Assistée de Madame HALIFA Zaia, Greffière,
DEMANDEUR
Madame [N] [K] [G]
[Adresse 1]
[Localité 3]
non comparante
ET
DEFENDEURS
Monsieur [P] [S]
[Adresse 2]
[Localité 4]
Madame [E] [S]
[Adresse 2]
[Localité 4]
Assisistés par Me Patricia ROY-THERMES MARTINHITA, avocat au barreau de PARIS
COMPOSITION DU TRIBUNAL LORS DES DEBATS
Madame SAPEDE, juge de l’exécution,
Assistée de Madame MOUSSA, Greffière.
L’affaire a été plaidée le 06 Janvier 2025, et mise en délibéré au 27 Janvier 2025.
JUGEMENT
Prononcé le 27 Janvier 2025 par mise à disposition au greffe, par décision Contradictoire et en premier ressort.
EXPOSE DU LITIGE
Par déclaration reçue au greffe le 9 septembre 2024, Mme [N] [K] [G] a saisi le juge de l’exécution du tribunal judiciaire de Bobigny, sur le fondement des articles L.412-3 et L.412-4 du code des procédures civiles d’exécution, afin qu’il lui accorde les plus larges délais pour libérer les lieux situés [Adresse 1] à BOBIGNY (93), desquels son expulsion a été ordonnée par ordonnance du 29 avril 2024 rendue par le juge des contentieux de la protection du tribunal judiciaire de BOBIGNY, statuant en référé, au bénéfice de M. [P] [S] et Mme [E] [S].

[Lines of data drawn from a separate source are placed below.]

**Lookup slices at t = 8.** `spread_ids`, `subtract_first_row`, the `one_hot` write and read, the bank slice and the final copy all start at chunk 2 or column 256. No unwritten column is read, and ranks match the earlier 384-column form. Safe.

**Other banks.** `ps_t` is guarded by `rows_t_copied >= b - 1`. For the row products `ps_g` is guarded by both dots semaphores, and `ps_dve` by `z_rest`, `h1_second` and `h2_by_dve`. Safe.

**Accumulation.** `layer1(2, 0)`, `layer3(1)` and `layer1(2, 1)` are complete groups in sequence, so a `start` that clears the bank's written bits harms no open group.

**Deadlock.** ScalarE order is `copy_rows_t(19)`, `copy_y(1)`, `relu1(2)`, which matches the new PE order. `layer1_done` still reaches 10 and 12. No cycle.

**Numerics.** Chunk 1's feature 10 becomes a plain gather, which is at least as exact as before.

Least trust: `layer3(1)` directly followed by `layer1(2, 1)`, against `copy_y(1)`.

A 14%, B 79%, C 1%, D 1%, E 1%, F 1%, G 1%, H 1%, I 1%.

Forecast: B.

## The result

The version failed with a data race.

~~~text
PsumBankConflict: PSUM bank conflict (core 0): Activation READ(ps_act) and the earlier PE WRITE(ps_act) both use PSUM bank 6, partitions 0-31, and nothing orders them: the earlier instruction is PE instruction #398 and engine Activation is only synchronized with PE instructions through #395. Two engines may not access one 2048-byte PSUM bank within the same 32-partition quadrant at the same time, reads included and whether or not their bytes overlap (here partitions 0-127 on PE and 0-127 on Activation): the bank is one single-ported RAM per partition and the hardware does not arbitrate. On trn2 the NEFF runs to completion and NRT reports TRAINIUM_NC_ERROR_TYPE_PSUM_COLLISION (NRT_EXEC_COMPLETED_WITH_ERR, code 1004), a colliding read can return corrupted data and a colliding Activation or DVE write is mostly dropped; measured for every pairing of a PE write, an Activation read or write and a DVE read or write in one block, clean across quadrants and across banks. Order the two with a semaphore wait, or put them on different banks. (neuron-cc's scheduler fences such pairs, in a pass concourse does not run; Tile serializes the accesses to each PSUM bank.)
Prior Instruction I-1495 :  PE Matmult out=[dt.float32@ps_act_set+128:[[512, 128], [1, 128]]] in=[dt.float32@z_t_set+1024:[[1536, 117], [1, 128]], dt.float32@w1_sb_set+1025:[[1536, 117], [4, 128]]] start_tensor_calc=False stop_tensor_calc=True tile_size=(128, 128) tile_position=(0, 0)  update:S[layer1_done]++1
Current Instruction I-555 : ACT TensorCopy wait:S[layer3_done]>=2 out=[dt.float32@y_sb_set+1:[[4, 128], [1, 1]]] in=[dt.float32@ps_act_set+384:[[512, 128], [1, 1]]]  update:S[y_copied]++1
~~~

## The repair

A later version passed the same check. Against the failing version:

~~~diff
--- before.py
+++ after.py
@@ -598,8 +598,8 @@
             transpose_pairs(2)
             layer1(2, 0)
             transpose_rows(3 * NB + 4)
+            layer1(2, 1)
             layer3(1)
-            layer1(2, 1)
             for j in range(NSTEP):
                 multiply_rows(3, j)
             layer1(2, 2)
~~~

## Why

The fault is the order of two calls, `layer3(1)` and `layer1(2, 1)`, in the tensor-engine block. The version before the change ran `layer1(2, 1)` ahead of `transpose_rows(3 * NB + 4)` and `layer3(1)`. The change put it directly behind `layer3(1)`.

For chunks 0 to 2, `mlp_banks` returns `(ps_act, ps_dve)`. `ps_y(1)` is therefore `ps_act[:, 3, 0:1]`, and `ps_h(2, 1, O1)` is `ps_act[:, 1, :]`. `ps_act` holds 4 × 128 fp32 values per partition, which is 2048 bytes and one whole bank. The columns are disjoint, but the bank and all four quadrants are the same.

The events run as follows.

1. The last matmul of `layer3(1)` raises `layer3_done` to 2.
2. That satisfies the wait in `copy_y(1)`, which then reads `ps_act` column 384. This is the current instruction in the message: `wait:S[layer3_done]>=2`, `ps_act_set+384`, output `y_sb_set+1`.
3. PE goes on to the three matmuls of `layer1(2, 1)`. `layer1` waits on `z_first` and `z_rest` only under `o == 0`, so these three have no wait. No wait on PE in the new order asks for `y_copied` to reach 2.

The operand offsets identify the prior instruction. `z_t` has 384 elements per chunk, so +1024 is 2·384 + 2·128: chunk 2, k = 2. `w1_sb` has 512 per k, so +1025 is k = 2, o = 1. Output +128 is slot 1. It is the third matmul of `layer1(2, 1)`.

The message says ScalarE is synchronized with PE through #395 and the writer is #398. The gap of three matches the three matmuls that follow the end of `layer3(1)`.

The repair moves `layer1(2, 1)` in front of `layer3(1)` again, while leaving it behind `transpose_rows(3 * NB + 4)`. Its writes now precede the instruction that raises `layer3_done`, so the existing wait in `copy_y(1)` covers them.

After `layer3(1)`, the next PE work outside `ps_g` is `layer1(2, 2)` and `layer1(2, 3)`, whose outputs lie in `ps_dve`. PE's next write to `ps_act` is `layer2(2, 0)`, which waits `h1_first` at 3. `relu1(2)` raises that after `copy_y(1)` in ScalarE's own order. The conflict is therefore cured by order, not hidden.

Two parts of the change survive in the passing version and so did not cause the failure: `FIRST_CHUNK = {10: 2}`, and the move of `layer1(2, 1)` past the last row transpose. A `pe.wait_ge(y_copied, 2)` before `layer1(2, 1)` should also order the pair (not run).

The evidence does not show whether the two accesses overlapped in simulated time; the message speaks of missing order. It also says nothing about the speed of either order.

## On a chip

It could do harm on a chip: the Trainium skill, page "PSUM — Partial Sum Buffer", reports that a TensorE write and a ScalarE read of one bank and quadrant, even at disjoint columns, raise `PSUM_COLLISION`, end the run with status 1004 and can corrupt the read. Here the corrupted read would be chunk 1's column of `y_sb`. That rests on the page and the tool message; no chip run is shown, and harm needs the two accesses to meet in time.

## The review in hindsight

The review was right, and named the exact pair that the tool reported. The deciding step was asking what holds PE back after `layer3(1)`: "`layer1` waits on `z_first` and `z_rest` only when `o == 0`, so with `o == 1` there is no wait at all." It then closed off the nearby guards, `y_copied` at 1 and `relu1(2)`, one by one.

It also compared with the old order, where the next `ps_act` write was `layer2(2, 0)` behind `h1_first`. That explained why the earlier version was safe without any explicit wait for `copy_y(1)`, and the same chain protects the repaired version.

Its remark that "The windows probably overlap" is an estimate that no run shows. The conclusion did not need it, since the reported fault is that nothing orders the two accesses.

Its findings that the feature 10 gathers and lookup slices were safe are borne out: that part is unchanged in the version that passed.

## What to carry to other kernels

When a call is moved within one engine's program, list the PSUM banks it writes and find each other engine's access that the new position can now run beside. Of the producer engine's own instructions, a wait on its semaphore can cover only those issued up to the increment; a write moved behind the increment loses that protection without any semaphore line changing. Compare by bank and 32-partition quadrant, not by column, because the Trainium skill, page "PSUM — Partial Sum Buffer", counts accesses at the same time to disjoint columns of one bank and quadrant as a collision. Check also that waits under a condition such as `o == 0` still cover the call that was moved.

L’affaire a été appelée à l’audience du 6 janvier 2025.
A cette audience, Mme [N] [K] [G] n’a pas comparu.
Par conclusions visées par le greffe, signifiées à la requérante par acte du 3 janvier 2025 et développées oralement à l’audience, M. [P] [S] et Mme [E] [S] sollicitent du juge de l’exécution qu’il :
— se déclare incompétent pour réformer l’ordonnance du 29 avril 2024 rendue par le juge des contentieux de la protection du tribunal judiciaire de BOBIGNY, statuant en référé,
— à titre subsidiaire, dire la requérante irrecevable en ses demandes,
— à titre infiniment subsidiaire, déboute la requérante de ses demandes,
— en tout état de cause, condamne Mme [K] [G] à leur payer la somme de 3.000 euros au titre de l’article 700 du code de procédure civile, ainsi que les dépens.
Après la clôture des débats, l’affaire a été mise en délibéré au 27 janvier 2025.
SUR CE,
Aux termes de sa requête, Mme [K] [G] sollicite une médiation afin de trouver une médiation avec les époux [S]pour apurer sa dette et rester dans le logement.

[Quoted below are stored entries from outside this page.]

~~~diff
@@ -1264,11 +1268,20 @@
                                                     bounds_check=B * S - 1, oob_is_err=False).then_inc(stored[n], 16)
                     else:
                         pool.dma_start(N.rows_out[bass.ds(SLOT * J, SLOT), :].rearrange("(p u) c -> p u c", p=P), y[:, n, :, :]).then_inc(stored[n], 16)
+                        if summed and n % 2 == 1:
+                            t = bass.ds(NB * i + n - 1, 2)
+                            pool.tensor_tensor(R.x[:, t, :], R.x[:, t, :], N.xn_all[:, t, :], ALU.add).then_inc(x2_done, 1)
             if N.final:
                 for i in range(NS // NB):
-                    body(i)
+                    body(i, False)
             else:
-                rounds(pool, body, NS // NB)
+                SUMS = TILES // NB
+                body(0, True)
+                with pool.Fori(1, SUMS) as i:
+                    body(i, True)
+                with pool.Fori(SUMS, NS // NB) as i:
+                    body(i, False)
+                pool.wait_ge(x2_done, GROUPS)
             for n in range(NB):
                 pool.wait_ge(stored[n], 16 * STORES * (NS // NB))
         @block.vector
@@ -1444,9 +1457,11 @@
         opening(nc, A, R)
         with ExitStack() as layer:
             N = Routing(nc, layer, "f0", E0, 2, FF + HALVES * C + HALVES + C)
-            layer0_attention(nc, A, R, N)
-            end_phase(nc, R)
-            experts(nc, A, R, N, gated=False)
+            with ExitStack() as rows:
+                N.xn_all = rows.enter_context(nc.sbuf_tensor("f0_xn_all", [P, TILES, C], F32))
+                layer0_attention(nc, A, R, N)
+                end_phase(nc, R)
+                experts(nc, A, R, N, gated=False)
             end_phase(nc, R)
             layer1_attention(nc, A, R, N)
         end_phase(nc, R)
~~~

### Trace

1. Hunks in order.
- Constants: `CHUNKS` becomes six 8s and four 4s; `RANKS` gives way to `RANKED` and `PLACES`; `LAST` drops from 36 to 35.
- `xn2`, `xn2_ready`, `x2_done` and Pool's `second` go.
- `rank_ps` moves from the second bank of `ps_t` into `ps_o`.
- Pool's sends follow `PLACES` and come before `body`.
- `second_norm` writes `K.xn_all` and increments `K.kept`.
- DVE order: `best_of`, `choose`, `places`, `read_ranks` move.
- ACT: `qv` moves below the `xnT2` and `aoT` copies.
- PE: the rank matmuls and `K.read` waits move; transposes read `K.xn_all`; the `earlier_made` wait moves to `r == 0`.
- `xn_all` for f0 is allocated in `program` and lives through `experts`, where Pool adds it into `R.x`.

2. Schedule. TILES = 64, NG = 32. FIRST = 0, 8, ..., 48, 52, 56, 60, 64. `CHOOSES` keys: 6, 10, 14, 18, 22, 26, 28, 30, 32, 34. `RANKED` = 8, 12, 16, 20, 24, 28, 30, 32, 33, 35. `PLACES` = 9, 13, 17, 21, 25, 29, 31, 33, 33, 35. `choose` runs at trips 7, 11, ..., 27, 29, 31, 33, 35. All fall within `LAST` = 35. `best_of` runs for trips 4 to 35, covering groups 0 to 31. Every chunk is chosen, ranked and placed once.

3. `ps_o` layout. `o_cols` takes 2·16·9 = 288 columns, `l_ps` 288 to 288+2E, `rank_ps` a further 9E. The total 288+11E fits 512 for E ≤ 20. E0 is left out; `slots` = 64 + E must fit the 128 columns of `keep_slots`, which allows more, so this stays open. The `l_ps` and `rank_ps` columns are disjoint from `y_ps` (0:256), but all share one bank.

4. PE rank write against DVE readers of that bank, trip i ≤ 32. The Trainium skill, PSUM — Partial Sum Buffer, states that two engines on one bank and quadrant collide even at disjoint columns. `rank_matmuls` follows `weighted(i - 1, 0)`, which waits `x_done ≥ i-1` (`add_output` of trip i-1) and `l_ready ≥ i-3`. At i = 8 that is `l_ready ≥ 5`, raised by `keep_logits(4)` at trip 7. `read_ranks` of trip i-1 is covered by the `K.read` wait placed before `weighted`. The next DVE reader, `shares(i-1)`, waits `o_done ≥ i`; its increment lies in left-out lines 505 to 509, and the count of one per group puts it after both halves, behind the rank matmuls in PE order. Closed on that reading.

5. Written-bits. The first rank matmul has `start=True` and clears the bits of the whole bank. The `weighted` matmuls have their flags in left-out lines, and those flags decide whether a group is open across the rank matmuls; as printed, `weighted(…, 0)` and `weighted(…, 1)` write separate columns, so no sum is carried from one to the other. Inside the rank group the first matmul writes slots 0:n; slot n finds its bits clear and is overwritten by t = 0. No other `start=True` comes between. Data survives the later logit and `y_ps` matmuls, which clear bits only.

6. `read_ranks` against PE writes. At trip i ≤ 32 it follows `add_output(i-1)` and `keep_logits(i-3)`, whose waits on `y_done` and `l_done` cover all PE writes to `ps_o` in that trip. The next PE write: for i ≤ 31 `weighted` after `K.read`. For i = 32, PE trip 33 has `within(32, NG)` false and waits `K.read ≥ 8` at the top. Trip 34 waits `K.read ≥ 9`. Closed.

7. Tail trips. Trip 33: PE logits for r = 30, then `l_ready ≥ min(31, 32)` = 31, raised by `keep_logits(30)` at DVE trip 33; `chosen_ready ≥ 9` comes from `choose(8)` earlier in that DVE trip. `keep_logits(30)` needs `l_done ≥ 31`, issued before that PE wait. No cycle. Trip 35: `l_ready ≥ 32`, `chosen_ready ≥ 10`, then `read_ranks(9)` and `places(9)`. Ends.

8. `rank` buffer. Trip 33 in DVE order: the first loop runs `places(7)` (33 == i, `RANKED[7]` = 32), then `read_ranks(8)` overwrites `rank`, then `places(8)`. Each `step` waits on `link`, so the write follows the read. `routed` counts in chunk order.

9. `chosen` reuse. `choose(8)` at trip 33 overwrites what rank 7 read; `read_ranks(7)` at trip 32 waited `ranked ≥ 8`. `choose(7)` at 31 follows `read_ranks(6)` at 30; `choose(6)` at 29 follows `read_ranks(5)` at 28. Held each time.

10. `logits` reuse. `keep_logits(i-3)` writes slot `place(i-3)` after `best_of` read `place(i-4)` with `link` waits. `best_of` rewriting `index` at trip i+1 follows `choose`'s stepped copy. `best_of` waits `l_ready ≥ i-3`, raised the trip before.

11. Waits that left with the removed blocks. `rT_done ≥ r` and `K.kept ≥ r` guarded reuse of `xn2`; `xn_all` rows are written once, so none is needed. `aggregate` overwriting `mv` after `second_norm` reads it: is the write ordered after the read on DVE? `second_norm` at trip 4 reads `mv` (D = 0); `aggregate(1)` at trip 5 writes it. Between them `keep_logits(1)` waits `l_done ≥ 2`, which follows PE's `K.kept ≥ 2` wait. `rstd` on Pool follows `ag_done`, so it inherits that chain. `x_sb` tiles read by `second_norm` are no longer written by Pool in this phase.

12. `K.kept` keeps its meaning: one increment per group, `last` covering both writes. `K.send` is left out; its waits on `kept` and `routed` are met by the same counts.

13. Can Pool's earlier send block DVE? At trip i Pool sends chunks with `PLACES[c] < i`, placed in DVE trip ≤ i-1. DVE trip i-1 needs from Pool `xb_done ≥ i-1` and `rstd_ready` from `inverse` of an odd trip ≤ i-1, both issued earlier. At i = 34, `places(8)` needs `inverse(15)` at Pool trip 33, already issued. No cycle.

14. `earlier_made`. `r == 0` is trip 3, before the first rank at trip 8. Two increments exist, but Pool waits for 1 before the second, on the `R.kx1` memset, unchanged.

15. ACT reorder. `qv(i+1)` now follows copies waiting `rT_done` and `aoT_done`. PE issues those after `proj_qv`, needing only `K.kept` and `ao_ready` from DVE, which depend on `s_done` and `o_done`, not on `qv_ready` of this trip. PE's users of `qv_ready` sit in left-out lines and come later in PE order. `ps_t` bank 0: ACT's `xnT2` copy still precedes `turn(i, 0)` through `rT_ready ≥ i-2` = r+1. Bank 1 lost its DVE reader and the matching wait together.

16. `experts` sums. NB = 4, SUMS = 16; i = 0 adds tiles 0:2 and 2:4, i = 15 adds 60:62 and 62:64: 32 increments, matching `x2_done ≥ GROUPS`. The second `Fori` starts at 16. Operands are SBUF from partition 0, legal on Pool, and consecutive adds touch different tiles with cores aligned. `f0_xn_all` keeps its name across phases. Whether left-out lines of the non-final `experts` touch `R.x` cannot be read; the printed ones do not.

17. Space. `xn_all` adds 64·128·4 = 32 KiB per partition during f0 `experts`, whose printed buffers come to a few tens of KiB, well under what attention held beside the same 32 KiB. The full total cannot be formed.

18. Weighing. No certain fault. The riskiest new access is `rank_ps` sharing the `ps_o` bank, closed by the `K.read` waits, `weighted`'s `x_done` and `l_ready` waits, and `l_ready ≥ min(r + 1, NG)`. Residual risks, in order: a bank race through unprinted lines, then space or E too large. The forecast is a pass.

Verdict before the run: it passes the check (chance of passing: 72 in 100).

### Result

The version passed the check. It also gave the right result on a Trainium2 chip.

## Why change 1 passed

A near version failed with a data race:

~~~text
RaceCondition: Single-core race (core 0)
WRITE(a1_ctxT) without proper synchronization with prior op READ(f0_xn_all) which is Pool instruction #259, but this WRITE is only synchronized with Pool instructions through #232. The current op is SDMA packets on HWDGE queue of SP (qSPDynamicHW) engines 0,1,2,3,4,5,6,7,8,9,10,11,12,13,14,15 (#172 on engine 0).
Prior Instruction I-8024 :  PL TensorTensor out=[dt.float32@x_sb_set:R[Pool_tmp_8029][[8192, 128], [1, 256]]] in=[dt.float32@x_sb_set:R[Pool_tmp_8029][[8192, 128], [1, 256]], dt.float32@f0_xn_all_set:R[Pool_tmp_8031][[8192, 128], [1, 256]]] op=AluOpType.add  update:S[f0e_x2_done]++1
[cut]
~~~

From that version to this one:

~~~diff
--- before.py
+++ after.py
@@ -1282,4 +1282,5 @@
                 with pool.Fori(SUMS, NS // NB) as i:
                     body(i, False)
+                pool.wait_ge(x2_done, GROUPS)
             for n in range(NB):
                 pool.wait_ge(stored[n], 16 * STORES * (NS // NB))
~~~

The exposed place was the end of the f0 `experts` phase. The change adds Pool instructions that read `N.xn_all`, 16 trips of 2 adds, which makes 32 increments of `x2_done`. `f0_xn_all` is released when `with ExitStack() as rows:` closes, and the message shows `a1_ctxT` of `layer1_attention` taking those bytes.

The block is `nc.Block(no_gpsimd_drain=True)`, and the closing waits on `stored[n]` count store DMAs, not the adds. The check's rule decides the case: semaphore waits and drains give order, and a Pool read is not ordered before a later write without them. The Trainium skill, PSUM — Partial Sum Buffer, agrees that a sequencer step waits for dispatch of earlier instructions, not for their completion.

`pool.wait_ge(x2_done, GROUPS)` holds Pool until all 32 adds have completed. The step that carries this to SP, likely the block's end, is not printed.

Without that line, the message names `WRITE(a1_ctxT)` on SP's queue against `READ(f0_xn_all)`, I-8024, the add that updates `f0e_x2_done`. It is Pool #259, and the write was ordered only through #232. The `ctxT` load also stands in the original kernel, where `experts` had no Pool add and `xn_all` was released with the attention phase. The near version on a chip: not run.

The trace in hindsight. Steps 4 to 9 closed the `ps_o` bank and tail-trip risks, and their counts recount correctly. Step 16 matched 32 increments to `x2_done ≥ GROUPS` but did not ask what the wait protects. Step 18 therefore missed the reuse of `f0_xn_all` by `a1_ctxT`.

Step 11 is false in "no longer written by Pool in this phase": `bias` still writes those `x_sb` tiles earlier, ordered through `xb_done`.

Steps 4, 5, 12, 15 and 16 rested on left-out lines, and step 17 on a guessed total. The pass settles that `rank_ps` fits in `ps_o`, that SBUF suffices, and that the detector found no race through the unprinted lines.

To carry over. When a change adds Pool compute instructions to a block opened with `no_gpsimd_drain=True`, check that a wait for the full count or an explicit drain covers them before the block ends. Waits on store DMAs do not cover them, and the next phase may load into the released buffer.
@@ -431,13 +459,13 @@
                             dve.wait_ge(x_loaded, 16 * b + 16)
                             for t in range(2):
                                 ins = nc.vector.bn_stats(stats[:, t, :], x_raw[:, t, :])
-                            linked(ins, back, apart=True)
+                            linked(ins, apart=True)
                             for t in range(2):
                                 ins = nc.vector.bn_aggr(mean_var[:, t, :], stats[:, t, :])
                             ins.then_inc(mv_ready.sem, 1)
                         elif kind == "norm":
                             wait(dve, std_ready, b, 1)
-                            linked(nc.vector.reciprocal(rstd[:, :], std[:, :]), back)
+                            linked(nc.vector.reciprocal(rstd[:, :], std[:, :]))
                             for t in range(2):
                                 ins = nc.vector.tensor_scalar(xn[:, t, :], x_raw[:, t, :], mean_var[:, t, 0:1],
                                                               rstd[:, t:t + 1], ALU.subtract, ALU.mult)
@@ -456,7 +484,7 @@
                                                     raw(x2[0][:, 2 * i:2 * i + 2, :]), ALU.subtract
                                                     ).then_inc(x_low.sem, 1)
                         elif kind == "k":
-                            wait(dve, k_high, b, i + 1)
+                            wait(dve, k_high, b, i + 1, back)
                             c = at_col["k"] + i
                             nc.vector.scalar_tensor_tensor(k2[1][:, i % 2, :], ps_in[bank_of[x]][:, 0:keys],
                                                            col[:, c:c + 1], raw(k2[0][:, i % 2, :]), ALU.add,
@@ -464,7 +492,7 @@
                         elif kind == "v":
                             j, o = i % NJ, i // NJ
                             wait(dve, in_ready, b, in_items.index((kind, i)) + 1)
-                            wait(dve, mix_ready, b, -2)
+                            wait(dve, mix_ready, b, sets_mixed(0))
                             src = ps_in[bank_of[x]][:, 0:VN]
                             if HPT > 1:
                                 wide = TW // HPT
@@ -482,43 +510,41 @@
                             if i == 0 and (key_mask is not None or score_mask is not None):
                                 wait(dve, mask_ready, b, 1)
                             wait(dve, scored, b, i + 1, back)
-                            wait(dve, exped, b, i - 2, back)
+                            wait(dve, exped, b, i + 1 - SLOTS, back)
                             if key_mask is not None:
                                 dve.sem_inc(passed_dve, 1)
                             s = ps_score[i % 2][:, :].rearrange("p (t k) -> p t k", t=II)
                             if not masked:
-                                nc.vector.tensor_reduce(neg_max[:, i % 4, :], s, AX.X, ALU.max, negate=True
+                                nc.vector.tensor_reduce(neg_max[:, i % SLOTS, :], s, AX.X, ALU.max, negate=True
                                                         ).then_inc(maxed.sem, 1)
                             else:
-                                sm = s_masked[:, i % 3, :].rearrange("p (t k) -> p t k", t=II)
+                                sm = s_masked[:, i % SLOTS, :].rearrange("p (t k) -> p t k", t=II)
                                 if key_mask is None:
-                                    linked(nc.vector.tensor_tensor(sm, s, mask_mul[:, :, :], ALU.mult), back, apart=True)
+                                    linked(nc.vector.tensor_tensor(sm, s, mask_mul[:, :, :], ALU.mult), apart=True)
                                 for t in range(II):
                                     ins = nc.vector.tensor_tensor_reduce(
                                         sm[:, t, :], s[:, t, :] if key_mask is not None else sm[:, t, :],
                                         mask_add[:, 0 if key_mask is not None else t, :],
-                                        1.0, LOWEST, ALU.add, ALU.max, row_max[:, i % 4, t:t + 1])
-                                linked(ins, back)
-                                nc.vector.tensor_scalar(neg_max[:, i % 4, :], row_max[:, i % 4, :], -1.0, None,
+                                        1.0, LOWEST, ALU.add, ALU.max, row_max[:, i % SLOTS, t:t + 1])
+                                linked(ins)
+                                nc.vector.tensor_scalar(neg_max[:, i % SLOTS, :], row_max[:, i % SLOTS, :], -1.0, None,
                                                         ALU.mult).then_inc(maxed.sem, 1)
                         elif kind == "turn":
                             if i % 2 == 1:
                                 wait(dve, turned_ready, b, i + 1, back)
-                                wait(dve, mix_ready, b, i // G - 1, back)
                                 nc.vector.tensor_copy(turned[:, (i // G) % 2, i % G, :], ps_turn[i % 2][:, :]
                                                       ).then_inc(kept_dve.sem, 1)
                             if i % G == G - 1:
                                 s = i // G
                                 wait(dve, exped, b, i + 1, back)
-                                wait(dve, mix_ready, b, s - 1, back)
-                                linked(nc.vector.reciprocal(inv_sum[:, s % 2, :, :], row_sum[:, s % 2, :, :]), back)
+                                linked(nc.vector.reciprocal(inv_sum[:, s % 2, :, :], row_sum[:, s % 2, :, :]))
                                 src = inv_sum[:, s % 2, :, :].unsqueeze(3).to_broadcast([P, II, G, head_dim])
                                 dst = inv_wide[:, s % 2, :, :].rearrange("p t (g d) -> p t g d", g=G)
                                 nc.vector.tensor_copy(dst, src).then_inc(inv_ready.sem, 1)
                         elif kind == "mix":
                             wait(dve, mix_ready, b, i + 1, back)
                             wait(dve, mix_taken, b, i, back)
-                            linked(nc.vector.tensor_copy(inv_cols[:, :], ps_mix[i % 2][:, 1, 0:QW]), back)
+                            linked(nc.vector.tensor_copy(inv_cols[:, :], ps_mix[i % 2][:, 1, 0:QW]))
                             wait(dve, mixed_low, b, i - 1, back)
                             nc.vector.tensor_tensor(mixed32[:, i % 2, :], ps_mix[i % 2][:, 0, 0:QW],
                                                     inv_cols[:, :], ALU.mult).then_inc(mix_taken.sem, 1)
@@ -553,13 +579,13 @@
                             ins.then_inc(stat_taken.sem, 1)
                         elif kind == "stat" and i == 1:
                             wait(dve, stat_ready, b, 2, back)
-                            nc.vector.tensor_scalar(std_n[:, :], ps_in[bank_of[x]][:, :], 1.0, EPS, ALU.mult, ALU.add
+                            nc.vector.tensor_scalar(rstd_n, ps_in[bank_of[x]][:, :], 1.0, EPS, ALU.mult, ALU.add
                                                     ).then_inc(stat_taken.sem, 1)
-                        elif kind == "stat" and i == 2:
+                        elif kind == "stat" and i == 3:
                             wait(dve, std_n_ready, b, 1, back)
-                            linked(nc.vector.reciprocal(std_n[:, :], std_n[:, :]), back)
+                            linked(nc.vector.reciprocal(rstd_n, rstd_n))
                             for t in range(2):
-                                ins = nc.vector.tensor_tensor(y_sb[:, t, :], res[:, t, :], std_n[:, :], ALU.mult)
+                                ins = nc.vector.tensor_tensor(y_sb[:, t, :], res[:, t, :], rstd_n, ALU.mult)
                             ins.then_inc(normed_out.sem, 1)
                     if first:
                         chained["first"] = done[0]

Faute pour la requérante d’avoir comparu à l’audience, la médiation par elle sollicitée n’est pas proposée aux parties.
La demande en délais de paiement sera dite irrecevable en application des articles R.121-11 et R.442-2 du code des procédures civiles d’exécution, le juge de l’exécution ayant été, en l’espèce, saisi par requête.
Sur les délais pour quitter les lieux
En application de l’article L.412-3 du code des procédures civiles d’exécution, le juge peut accorder des délais renouvelables aux occupants de lieux habités ou de locaux à usage professionnel, dont l’expulsion a été ordonnée judiciairement, chaque fois que le relogement des intéressés ne peut avoir lieu dans des conditions normales.
Le juge qui ordonne l’expulsion peut accorder les mêmes délais, dans les mêmes conditions.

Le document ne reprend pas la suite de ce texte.